Myelitis

How to Cite This Chapter: Chagla Z, Przyjałkowski W. Myelitis. McMaster Textbook of Internal Medicine. Kraków: Medycyna Praktyczna. https://empendium.com/mcmtextbook/chapter/B31.II.18.6.3. Accessed November 21, 2024.
Last Updated: September 29, 2018
Last Reviewed: May 1, 2019
Chapter Information

Definition, Etiology, PathogenesisTop

Myelitis is an inflammatory process involving the nervous tissue of the spinal cord. It is caused by the presence of microorganisms in the tissue. The most common causative factor is a viral infection, including infections caused by enteroviruses (coxsackieviruses A and B, echovirus, poliovirus, enteroviruses type 70 and 71), herpesviruses (herpes simplex virus [HSV], varicella-zoster virus [VZV], cytomegalovirus [CMV], Epstein-Barr virus [EBV]), and HIV. Myelitis may develop in the course of neuroborreliosis, leptospirosis, neurosyphilis, and central nervous system (CNS) tuberculosis.

Clinical Features and Natural HistoryTop

The presenting symptom may be weakness, back pain, or both.

1. Involvement of anterior horn cells: Currently, etiologic factors are predominantly enteroviruses. The involvement manifests as acute progressive asymmetric flaccid paralysis, which usually affects all extremities, is associated with muscle weakness, persists for several days, and is accompanied by fever and myalgia. No sensory deficits are present. Bulbar involvement may lead to dysphagia and respiratory failure.

2. Transverse myelitis: Ascending flaccid paralysis, sensory deficits, and sphincter dysfunction.

3. Myelitis in the course of meningitis, encephalitis, or meningoencephalitis: A combination of signs and symptoms typical for the respective clinical syndrome. In some patients features of a particular viral disease may also be present (although their absence does not exclude viral myelitis).

Many patients develop permanent neurologic deficits, including sensory deficits and paresis and paralysis of various extent and patterns. Any delay in the initiation of treatment increases the risk of permanent neurologic sequelae.

DiagnosisTop

Magnetic resonance imaging (MRI) should be performed as soon as possible in every patient with suspected myelitis (this also allows to exclude noninflammatory abnormalities leading to spinal cord compression). Microbiologic and serologic studies: see Encephalitis; see Meningitis.
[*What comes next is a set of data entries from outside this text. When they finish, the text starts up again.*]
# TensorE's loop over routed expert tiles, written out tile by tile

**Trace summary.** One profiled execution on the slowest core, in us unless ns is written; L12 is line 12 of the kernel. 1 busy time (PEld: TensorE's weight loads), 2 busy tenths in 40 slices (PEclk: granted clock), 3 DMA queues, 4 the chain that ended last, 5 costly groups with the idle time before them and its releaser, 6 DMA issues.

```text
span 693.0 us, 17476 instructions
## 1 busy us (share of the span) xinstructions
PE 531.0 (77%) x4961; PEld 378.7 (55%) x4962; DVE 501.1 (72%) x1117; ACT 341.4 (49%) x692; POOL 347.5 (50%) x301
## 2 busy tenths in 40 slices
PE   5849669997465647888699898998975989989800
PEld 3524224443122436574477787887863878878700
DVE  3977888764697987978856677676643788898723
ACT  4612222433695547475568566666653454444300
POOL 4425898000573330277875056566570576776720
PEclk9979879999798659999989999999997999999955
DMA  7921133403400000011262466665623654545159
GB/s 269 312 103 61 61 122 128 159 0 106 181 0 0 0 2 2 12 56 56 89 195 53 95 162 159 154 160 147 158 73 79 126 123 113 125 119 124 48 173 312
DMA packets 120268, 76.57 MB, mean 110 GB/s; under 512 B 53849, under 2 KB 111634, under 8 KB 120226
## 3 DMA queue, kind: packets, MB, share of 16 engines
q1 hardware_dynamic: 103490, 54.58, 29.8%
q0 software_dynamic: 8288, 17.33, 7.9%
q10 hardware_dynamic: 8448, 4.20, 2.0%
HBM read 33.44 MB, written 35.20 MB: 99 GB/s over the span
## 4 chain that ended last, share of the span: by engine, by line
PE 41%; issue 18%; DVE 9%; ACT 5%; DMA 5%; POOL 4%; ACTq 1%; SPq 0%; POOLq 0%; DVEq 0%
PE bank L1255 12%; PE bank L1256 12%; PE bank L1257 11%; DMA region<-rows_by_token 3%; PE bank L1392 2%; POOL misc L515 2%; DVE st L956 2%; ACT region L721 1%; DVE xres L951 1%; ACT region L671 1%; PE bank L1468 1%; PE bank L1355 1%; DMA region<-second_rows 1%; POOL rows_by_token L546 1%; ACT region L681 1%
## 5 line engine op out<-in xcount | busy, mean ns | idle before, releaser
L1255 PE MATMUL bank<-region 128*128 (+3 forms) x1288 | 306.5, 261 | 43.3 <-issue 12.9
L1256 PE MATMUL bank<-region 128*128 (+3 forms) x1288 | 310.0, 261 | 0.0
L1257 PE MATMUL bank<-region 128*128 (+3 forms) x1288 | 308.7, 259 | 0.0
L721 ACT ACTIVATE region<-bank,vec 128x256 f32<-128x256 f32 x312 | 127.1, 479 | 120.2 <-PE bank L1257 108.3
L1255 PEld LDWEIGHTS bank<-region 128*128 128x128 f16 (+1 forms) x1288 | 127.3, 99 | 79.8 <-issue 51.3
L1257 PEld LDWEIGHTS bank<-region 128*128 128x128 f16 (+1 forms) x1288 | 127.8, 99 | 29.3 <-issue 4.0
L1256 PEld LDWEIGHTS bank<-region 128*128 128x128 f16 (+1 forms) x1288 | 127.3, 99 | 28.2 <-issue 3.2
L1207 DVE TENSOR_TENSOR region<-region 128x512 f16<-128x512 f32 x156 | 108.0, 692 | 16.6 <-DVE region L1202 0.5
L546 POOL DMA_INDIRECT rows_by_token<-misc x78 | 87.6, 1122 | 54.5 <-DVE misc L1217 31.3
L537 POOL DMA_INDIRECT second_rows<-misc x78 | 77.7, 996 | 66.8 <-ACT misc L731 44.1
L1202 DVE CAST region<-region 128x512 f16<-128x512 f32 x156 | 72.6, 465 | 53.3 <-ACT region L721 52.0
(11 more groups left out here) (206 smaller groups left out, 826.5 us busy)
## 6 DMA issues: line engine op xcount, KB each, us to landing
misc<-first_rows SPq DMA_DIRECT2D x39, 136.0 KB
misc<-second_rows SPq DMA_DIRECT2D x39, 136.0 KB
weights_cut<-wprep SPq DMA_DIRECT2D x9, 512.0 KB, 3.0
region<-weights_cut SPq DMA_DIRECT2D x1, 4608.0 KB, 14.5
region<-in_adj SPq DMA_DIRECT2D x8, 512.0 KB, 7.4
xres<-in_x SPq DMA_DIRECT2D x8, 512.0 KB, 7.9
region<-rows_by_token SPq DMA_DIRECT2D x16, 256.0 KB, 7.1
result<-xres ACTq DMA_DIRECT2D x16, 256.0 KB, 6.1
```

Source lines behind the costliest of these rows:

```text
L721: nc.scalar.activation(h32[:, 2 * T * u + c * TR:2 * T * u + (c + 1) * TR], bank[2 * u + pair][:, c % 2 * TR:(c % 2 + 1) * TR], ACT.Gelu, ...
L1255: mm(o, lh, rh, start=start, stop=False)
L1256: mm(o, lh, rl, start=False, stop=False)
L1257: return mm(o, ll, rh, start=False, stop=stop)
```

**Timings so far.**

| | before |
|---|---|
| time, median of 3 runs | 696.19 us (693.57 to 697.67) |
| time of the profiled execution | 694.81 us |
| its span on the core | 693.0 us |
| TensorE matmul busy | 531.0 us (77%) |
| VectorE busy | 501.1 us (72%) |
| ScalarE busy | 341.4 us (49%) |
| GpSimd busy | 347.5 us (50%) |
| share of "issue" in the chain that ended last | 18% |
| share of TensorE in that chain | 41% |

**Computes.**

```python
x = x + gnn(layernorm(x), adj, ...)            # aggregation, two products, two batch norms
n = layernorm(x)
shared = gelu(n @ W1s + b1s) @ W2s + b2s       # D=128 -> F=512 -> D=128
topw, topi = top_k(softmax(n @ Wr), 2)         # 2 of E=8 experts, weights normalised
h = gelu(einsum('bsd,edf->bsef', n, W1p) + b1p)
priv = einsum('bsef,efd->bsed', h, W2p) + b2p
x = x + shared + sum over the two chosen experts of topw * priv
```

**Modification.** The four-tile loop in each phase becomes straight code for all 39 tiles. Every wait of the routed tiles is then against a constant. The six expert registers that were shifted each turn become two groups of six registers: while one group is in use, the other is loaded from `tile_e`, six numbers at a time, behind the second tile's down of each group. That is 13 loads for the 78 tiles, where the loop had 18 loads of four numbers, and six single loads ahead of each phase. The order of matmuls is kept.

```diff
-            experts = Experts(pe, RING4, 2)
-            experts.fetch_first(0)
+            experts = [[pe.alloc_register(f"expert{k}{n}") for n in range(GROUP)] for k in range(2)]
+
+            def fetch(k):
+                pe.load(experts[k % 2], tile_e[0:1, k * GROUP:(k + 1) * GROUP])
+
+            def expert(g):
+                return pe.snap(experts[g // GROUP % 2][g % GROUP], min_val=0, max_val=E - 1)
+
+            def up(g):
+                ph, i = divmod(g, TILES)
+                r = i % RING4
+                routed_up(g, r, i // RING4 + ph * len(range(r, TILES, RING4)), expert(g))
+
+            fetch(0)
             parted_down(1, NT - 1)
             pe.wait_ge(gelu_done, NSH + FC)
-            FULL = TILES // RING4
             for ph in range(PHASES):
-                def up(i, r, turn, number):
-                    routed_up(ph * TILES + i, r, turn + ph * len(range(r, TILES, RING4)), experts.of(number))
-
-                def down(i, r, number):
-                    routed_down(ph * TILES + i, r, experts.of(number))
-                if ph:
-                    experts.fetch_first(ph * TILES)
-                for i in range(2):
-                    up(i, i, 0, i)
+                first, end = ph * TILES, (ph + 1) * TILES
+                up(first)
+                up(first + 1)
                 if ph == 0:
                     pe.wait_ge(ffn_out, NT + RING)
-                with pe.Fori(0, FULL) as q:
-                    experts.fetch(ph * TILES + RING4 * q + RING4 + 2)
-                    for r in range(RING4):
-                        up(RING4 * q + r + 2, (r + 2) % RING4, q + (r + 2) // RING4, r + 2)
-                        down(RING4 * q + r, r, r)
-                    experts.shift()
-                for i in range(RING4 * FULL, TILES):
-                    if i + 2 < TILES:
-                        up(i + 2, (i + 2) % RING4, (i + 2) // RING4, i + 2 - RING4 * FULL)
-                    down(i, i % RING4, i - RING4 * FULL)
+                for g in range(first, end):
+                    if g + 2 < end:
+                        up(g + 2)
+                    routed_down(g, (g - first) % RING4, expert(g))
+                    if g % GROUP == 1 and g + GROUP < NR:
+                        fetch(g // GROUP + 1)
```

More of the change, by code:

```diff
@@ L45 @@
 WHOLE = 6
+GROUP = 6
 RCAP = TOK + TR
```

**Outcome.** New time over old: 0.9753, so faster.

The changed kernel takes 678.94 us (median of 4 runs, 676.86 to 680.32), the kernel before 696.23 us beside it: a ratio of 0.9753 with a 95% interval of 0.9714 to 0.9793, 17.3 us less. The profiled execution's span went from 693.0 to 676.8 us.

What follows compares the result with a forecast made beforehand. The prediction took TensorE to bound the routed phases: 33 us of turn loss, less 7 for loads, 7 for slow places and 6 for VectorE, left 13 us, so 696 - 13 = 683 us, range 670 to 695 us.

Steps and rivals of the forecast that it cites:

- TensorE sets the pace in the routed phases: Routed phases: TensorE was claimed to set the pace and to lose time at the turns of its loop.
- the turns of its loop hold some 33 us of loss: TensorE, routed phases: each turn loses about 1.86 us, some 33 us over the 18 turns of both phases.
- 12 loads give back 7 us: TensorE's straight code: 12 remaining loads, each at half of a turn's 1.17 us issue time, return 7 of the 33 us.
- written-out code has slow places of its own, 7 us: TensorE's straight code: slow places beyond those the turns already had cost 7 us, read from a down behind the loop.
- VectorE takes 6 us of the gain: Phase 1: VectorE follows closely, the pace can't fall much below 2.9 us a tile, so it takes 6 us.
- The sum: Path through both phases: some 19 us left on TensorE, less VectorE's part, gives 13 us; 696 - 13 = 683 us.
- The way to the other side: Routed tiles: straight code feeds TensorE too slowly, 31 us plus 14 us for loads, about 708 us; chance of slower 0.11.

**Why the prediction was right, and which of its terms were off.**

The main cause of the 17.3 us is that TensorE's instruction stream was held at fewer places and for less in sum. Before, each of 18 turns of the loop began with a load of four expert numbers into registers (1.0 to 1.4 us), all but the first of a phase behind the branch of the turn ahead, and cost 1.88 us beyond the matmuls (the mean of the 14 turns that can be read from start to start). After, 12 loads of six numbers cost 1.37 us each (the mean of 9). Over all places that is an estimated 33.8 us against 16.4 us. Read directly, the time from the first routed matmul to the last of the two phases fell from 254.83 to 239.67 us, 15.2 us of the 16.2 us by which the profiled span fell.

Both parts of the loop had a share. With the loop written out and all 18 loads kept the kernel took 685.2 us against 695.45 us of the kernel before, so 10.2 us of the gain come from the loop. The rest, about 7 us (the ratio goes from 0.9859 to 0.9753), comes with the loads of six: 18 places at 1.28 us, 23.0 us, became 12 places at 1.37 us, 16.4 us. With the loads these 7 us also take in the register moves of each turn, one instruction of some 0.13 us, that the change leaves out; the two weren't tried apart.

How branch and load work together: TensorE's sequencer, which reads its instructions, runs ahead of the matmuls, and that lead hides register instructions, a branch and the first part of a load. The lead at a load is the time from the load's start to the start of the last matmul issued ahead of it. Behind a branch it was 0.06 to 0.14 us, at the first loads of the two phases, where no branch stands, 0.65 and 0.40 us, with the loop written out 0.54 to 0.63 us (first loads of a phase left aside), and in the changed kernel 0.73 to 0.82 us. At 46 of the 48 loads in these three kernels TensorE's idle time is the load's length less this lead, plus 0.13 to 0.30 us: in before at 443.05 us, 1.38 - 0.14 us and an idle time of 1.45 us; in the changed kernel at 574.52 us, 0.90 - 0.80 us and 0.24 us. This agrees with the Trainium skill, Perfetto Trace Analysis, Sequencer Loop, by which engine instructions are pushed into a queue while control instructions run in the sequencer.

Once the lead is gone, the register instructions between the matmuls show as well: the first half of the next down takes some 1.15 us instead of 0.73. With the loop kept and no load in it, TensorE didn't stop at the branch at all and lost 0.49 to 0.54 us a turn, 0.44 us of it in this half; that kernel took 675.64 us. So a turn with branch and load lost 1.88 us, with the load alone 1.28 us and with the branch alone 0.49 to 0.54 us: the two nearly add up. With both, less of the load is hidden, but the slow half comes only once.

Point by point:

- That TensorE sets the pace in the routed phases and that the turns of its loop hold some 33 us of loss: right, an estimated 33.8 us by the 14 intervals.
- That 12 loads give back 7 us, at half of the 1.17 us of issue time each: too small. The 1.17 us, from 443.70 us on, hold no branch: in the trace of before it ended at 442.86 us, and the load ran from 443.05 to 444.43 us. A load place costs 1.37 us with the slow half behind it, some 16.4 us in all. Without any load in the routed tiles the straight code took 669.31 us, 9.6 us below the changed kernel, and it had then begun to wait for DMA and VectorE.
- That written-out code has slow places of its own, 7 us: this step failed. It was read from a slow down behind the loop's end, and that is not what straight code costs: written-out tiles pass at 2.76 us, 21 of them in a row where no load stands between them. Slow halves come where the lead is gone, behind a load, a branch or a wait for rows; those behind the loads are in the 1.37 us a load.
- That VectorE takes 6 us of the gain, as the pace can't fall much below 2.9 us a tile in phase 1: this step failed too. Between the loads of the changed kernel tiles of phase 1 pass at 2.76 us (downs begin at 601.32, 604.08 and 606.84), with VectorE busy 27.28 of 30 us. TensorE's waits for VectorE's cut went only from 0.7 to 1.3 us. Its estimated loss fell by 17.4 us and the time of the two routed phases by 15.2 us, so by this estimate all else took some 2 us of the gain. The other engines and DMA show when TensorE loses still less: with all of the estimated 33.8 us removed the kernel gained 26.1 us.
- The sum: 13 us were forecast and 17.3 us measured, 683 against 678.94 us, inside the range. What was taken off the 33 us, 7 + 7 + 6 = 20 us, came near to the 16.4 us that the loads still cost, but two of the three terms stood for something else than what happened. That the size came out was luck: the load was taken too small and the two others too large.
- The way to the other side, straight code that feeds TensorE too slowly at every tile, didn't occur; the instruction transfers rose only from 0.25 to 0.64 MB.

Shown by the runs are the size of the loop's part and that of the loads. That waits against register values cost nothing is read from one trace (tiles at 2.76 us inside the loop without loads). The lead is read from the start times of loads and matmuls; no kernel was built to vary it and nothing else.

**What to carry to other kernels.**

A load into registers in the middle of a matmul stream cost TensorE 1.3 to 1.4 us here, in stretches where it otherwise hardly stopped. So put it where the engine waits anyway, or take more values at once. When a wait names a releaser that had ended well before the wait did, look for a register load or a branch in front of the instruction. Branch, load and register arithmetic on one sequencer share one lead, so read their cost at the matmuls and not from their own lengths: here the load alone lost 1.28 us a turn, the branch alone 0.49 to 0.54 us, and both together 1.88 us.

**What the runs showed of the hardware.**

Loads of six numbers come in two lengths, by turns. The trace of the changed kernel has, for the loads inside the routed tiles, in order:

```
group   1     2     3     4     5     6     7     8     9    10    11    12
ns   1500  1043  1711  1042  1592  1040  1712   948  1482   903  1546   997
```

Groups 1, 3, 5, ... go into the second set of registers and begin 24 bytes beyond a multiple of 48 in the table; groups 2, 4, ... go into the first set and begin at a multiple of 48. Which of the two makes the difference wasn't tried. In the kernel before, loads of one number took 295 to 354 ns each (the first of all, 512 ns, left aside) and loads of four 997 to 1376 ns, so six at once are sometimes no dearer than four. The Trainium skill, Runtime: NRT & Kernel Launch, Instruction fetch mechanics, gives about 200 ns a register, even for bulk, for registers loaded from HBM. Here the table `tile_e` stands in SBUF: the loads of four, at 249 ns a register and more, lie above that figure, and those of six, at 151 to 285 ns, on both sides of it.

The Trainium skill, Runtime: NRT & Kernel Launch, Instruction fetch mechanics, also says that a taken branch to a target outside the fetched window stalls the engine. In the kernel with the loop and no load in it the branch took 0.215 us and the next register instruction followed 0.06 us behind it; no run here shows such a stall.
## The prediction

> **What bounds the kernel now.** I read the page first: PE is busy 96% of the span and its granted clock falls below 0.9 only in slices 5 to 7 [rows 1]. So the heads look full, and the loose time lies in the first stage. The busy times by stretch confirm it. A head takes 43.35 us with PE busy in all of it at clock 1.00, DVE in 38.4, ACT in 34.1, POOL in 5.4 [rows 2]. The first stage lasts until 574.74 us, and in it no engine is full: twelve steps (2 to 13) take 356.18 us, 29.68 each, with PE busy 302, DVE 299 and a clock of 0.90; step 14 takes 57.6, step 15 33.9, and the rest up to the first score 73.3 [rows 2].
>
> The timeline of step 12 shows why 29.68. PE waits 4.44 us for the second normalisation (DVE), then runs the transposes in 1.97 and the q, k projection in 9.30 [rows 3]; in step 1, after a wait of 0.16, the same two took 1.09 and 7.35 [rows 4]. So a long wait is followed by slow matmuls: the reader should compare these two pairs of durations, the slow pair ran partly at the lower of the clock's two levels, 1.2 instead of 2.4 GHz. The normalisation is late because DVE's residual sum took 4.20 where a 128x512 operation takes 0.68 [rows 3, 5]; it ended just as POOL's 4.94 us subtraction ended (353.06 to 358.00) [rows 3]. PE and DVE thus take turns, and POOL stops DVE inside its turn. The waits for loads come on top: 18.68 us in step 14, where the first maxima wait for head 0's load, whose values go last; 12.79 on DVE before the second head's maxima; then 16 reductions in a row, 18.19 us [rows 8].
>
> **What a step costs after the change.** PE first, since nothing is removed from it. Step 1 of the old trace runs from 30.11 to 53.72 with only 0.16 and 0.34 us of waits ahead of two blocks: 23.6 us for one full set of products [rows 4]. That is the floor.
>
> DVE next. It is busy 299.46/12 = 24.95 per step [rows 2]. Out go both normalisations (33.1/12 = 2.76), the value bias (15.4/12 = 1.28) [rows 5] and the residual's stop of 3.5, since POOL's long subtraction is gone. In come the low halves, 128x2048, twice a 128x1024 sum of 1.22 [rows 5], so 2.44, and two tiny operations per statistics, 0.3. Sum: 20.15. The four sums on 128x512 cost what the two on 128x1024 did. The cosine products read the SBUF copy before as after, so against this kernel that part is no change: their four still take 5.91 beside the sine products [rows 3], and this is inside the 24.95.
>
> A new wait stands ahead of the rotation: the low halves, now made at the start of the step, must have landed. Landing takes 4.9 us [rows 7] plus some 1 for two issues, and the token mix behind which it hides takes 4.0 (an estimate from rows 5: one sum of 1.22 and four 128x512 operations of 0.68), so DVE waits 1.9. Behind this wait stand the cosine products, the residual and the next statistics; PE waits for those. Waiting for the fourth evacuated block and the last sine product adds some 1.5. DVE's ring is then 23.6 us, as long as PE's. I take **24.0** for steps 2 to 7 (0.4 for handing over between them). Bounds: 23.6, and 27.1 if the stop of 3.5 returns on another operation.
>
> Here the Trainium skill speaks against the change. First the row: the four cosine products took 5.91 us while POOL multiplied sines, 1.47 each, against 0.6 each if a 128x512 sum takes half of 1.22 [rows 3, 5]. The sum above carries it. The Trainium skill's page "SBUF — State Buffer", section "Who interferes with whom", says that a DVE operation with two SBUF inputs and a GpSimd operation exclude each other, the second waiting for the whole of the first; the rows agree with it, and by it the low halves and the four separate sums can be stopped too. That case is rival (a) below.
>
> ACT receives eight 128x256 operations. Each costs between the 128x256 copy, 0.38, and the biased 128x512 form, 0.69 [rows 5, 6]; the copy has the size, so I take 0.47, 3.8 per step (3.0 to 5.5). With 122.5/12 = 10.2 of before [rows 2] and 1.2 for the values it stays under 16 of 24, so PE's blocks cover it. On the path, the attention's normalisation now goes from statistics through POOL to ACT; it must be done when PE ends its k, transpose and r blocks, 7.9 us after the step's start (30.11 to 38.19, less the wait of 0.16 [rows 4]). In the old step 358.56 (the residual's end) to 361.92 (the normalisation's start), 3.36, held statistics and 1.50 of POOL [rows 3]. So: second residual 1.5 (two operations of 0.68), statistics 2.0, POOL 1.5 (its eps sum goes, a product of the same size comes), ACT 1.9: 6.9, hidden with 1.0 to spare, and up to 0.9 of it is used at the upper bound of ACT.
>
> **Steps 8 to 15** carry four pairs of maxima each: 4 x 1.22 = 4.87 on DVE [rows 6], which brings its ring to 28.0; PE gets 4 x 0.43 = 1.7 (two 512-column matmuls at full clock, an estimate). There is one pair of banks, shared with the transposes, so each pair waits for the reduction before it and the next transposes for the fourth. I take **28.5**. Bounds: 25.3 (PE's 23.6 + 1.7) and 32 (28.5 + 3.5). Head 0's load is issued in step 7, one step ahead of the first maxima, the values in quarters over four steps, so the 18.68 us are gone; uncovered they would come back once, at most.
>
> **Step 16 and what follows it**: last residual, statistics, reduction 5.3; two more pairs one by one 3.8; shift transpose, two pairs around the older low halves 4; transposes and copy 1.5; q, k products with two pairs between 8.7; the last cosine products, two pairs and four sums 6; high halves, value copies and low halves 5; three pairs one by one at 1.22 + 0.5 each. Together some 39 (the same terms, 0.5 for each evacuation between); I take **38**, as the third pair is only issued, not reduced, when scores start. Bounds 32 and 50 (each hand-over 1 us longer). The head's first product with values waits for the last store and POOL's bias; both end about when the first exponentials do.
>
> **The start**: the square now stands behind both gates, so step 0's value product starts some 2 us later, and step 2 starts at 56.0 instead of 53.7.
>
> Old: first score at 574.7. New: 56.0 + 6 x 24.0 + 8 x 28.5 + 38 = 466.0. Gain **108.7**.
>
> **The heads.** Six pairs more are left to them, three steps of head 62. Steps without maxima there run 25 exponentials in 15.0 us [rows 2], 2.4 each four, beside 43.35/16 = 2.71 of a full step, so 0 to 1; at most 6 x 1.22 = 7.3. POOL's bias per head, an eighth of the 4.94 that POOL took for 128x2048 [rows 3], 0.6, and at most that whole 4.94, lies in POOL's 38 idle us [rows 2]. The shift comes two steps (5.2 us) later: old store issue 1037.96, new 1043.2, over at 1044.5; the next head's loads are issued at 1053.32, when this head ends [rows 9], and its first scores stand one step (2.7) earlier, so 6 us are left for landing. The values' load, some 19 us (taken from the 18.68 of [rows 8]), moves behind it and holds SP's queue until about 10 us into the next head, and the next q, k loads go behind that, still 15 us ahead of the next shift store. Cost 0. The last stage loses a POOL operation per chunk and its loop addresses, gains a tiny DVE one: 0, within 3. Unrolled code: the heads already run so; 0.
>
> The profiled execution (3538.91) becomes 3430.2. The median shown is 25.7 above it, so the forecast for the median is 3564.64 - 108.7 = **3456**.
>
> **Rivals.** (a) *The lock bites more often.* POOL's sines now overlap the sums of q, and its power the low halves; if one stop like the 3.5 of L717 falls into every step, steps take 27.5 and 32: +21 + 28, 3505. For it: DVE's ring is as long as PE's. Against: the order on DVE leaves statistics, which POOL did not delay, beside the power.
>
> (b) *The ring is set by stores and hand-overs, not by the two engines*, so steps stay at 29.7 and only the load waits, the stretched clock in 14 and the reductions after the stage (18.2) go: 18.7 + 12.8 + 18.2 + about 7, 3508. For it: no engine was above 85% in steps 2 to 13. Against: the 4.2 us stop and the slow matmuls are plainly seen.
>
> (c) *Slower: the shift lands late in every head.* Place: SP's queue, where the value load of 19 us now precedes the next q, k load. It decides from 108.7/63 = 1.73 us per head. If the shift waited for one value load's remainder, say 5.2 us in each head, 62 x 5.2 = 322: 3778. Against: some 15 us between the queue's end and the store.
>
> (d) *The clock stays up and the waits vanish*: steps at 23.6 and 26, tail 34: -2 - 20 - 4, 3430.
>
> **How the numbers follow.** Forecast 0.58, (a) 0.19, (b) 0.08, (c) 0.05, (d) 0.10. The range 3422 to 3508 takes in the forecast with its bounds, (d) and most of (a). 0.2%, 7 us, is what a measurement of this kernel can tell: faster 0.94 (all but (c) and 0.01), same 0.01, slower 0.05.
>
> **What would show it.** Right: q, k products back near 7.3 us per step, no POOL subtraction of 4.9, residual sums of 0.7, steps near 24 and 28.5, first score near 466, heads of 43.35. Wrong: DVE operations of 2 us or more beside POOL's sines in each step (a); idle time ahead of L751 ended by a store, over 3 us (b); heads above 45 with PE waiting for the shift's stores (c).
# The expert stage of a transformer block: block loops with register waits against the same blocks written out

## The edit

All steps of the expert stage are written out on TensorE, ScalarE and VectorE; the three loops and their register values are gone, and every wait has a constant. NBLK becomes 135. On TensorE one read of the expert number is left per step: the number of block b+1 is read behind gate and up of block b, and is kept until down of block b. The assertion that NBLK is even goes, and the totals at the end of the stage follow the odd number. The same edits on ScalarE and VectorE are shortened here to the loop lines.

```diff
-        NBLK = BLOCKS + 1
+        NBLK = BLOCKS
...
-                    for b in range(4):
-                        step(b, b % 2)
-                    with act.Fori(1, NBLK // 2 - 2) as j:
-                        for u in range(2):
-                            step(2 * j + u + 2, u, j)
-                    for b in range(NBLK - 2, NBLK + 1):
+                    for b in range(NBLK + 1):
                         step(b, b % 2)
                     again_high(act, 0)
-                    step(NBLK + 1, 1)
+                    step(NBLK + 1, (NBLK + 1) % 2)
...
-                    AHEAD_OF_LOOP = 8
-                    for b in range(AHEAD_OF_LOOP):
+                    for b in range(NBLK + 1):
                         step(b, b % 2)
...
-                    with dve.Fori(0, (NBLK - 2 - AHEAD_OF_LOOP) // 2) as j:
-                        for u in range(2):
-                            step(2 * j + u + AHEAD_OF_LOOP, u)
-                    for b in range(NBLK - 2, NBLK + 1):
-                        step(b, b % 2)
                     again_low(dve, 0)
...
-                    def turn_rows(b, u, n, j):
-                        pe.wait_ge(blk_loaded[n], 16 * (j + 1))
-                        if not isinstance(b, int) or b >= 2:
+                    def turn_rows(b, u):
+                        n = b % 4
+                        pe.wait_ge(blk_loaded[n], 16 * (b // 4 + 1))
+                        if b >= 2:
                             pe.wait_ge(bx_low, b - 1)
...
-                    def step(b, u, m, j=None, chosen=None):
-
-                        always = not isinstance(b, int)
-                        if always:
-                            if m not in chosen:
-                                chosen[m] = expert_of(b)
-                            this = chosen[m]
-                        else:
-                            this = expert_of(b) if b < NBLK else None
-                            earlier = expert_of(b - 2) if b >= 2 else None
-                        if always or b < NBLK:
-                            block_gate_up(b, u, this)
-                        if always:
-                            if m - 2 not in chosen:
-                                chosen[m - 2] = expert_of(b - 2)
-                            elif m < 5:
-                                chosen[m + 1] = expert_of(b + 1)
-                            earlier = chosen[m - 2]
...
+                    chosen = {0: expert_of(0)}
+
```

Routine cerebrospinal fluid (CSF) analysis (see Laboratory Tests) reveals features of inflammation; viral etiology is characterized by a predominance of mononuclear cells and significantly elevated protein levels (patients with poliomyelitis initially have pleocytosis with normal protein levels; after ~2 weeks cell numbers return to normal while protein levels increase). Tuberculosis is associated with very high protein levels.

Treatment and PreventionTop

See Encephalitis; see Meningitis. Treatment of inflammation and edema (dexamethasone) is of vital importance. In case of spinal cord compression by an epidural abscess, perform emergency surgery (decompression).